With so much interest in exercise, gyms and sports clubs proliferated in Philadelphia. In 1859, a Philadelphia physician, Paul B. Goddad, opened a predecessor to the soon-to-follow athletic clubs. He called his Establishment, “The Natatorium and Institute for Scientific Instruction in the Improvement of Physical Powers.” Its mission was to apply scientific principles to swimming and exercise “to improve one’s health and physical condition.”

Also springing up were gun clubs, horse clubs, hunting clubs, riding clubs, tennis clubs, and fishing clubs. Cricket was particularly popular among all Philadelphians, and in 1860 there were even three African American cricket clubs “which played the game among themselves.”

Rowing Machine Ad

Rowing Machine Ad. Reproduced from Frederick William Janssen, History of American Amateur Athletics (New York: Charles R. Bourne, 1885)

Going well beyond sports, Philadelphians were joining all kinds of fraternal organizations as old social patterns frayed in a city swelling with immigrants from Ireland, Germany, and Great Britain. Rich or poor, artistic or athletic, musical or political, religious or socially concerned, people in the ever more diverse and splintered city wanted to feel as if they belonged somewhere. In droves, they sought the familiarity and camaraderie of a club, where they could make friends, share interests, and in some cases garner prestige. Even those from “the meanest boy’s gang . . . sought a sense of social place and community in club life.” By the 1870s, the city had 24 different singing societies, 91 German secret societies, and 800 private social service organizations, not to mention such rarified groups as the Philadelphia Club and the Union League.
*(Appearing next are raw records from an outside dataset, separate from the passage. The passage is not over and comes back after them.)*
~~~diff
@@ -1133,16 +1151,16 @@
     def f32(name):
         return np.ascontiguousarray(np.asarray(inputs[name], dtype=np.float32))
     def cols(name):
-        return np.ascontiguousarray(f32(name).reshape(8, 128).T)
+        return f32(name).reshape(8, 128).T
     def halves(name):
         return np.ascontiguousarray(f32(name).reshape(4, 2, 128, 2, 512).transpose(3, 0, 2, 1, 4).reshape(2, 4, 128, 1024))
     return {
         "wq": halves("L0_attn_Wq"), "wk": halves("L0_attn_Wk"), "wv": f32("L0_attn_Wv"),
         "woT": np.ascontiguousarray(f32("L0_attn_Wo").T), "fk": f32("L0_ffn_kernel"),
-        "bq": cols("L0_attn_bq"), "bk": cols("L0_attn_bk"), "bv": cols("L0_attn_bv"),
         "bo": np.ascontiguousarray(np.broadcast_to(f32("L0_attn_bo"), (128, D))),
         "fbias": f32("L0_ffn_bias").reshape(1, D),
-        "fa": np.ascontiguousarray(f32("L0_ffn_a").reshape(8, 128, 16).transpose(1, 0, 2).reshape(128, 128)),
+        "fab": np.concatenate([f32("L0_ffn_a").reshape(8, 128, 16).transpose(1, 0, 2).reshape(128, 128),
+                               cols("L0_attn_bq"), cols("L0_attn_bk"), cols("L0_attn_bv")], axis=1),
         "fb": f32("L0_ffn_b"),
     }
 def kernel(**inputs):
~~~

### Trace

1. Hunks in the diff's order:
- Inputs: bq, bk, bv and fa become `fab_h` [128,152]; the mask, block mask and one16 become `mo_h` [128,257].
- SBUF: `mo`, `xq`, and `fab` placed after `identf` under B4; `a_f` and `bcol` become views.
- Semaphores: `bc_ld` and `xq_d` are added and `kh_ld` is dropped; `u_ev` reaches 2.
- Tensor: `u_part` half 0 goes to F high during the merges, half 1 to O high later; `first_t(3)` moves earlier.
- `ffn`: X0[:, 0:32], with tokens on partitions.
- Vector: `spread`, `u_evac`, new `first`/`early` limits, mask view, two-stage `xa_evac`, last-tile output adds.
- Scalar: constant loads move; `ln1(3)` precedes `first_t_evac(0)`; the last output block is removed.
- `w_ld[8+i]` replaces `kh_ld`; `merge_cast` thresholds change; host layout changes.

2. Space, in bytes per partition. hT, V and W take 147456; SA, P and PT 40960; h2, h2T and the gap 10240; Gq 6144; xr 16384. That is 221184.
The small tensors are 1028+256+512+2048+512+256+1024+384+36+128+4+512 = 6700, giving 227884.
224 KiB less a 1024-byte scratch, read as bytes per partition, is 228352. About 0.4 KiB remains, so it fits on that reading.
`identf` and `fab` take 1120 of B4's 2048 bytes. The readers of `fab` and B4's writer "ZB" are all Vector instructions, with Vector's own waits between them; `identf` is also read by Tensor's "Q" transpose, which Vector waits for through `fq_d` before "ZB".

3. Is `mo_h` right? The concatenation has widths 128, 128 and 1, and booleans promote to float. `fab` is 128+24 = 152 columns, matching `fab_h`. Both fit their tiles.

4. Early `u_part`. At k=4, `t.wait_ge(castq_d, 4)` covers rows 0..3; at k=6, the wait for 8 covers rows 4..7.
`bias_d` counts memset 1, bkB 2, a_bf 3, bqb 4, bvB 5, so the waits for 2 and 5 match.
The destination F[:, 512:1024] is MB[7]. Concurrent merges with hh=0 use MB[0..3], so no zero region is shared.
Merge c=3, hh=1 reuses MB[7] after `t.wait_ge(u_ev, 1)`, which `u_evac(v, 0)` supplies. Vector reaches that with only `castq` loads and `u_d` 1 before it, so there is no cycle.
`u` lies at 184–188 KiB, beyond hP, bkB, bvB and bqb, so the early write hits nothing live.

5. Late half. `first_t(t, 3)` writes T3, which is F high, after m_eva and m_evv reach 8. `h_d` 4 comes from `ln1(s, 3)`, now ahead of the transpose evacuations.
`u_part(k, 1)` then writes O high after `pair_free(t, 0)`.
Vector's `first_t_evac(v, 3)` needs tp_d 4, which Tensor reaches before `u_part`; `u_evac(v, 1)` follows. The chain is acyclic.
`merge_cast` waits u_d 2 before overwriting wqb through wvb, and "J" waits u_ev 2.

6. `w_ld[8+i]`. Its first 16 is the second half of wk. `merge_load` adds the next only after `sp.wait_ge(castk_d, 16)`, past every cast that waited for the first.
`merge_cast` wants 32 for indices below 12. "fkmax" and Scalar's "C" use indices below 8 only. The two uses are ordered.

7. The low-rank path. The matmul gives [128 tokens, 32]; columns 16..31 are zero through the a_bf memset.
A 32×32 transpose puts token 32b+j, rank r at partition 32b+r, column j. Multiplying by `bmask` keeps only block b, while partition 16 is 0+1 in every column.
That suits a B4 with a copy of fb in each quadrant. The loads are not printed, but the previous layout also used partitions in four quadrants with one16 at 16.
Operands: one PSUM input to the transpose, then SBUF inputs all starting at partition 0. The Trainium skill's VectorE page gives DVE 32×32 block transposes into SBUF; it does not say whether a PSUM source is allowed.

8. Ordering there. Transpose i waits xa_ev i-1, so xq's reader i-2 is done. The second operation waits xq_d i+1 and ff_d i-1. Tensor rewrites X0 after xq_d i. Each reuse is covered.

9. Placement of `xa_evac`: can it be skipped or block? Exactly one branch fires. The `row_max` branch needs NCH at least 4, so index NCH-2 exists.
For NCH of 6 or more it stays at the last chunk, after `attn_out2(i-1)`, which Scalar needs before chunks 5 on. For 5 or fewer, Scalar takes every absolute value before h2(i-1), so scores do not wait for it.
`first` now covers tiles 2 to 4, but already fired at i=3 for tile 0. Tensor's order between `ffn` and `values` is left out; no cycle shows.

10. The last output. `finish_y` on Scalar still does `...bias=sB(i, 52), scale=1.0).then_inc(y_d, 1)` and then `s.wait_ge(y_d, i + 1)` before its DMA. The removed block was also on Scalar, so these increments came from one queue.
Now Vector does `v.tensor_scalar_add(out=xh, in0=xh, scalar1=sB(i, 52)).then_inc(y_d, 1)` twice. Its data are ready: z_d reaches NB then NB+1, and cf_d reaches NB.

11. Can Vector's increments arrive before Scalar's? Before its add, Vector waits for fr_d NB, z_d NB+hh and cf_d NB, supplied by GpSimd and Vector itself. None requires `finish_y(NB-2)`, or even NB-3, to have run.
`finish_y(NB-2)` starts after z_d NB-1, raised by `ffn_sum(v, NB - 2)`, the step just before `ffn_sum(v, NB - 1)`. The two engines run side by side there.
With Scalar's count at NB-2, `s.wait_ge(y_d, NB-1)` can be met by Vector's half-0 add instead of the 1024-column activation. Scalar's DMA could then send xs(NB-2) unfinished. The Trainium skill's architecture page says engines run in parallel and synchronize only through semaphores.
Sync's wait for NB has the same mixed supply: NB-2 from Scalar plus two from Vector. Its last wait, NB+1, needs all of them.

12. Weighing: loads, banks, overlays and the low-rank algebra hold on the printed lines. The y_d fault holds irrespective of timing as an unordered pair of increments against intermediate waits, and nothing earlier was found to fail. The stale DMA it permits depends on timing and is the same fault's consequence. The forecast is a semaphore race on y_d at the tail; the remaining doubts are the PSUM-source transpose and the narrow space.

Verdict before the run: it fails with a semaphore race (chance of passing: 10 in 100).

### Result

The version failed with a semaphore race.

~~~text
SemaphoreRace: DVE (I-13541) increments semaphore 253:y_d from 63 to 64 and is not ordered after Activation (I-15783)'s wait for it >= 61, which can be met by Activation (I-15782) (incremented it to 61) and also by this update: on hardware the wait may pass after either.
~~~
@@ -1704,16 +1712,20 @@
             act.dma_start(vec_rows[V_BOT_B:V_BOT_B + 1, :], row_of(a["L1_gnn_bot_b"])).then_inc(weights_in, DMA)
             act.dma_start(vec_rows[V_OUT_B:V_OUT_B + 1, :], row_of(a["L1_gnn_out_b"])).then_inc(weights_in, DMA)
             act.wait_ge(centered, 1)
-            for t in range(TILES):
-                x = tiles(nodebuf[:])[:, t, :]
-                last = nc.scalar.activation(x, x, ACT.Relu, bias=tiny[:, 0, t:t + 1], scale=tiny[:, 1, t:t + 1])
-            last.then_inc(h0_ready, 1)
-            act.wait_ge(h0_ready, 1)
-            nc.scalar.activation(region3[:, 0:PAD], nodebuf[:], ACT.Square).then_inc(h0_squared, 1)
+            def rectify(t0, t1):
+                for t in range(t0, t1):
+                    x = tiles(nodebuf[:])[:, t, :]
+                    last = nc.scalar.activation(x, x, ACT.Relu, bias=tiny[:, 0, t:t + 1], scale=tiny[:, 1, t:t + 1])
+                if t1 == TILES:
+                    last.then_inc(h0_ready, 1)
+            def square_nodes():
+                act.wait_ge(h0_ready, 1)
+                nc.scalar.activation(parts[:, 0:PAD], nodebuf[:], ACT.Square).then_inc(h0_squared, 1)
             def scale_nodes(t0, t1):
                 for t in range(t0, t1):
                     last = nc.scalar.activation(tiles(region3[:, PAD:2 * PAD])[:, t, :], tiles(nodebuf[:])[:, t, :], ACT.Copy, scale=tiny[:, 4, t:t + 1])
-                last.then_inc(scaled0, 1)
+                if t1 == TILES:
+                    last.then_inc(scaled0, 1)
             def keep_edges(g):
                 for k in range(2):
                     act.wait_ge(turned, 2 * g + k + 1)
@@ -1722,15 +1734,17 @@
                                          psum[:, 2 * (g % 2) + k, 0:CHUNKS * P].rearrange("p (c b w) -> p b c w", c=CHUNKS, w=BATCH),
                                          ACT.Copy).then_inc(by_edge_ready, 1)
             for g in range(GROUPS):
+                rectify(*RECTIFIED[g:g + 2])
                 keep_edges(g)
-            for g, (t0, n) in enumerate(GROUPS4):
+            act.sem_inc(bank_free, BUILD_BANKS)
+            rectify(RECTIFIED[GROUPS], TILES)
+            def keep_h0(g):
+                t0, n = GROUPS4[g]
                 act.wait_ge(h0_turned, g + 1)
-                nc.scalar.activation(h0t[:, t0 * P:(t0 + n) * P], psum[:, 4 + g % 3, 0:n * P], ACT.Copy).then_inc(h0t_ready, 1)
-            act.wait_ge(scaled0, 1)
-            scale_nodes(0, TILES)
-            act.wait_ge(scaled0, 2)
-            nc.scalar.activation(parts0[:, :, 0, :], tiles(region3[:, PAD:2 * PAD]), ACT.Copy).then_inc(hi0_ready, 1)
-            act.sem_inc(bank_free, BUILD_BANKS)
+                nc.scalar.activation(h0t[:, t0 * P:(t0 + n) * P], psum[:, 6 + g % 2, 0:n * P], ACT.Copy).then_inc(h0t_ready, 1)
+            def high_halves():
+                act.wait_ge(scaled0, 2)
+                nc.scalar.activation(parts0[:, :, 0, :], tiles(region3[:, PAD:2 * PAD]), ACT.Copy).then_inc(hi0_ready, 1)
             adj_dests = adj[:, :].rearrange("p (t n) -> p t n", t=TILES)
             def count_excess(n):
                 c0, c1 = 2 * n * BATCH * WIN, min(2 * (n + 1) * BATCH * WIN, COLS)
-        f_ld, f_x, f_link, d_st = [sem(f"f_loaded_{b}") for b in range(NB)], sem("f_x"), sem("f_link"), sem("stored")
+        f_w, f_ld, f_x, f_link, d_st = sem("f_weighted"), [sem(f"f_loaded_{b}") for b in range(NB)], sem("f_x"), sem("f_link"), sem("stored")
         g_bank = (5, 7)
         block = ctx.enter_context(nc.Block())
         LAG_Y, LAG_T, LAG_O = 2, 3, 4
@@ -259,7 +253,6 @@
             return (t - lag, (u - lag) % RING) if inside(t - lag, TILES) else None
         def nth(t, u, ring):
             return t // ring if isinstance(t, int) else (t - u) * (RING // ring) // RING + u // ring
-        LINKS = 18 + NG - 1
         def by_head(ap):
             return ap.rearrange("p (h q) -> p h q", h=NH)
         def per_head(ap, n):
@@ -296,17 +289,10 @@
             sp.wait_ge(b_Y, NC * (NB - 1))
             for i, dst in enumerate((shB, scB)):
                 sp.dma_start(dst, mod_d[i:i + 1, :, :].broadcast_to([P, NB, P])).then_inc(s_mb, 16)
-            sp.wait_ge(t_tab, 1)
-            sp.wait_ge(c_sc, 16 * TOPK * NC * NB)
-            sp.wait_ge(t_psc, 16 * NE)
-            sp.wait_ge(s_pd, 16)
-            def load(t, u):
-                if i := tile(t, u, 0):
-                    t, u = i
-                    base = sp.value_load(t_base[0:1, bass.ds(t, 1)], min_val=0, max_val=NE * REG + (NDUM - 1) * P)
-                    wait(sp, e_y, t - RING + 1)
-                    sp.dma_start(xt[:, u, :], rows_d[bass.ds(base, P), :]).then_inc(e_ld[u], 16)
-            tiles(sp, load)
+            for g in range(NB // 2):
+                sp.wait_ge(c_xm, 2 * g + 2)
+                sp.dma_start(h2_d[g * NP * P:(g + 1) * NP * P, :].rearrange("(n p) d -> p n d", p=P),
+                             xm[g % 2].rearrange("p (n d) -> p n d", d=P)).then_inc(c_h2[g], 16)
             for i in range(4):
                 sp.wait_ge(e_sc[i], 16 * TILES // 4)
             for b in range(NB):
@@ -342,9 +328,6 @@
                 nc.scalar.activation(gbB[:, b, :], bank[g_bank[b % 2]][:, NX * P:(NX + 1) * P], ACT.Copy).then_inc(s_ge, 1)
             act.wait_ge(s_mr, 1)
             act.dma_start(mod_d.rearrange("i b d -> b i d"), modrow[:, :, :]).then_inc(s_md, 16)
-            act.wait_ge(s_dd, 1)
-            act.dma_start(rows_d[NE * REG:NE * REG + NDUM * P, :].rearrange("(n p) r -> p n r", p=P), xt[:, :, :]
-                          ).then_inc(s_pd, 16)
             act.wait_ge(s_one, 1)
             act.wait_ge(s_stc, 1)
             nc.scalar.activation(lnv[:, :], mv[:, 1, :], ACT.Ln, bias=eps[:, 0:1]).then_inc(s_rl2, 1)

From this culture, boat clubs also emerged. At least two of them sprang from the city’s independent fire companies, which had a history of competition to the point of mayhem. By mid-century, Philadelphia was taking steps to consolidate and modernize firefighting into a citywide force. The neighborhood companies, each one with its own clubhouse, uniforms, social makeup, and status, began seeking other ways to maintain their brotherhood.

Some fire companies turned their energy and fellowship to the river, bringing with them their love of costume and ritual, and a nicknaming tradition. They were not necessarily made up of working-class men. The social status of volunteer firemen typically mirrored the neighborhood they served.

The Bachelors Barge Club, the oldest club in continual existence on the Row, was started by members of the Phoenix Hose Company. It covered the Center City neighborhood around 7th and 8th Streets, among the wealthiest neighborhoods in town at the time. Many of the volunteer firemen were also members of the Yes, Oui, Si Chess Club, which met in the Athenaeum Building.

One of Bachelors’ founders and its president was Israel W. Morris, whose family dated back to the Revolution. Club minutes from the 1850s reveal that Bachelors held its monthly meetings at his family mansion just off Washington Square.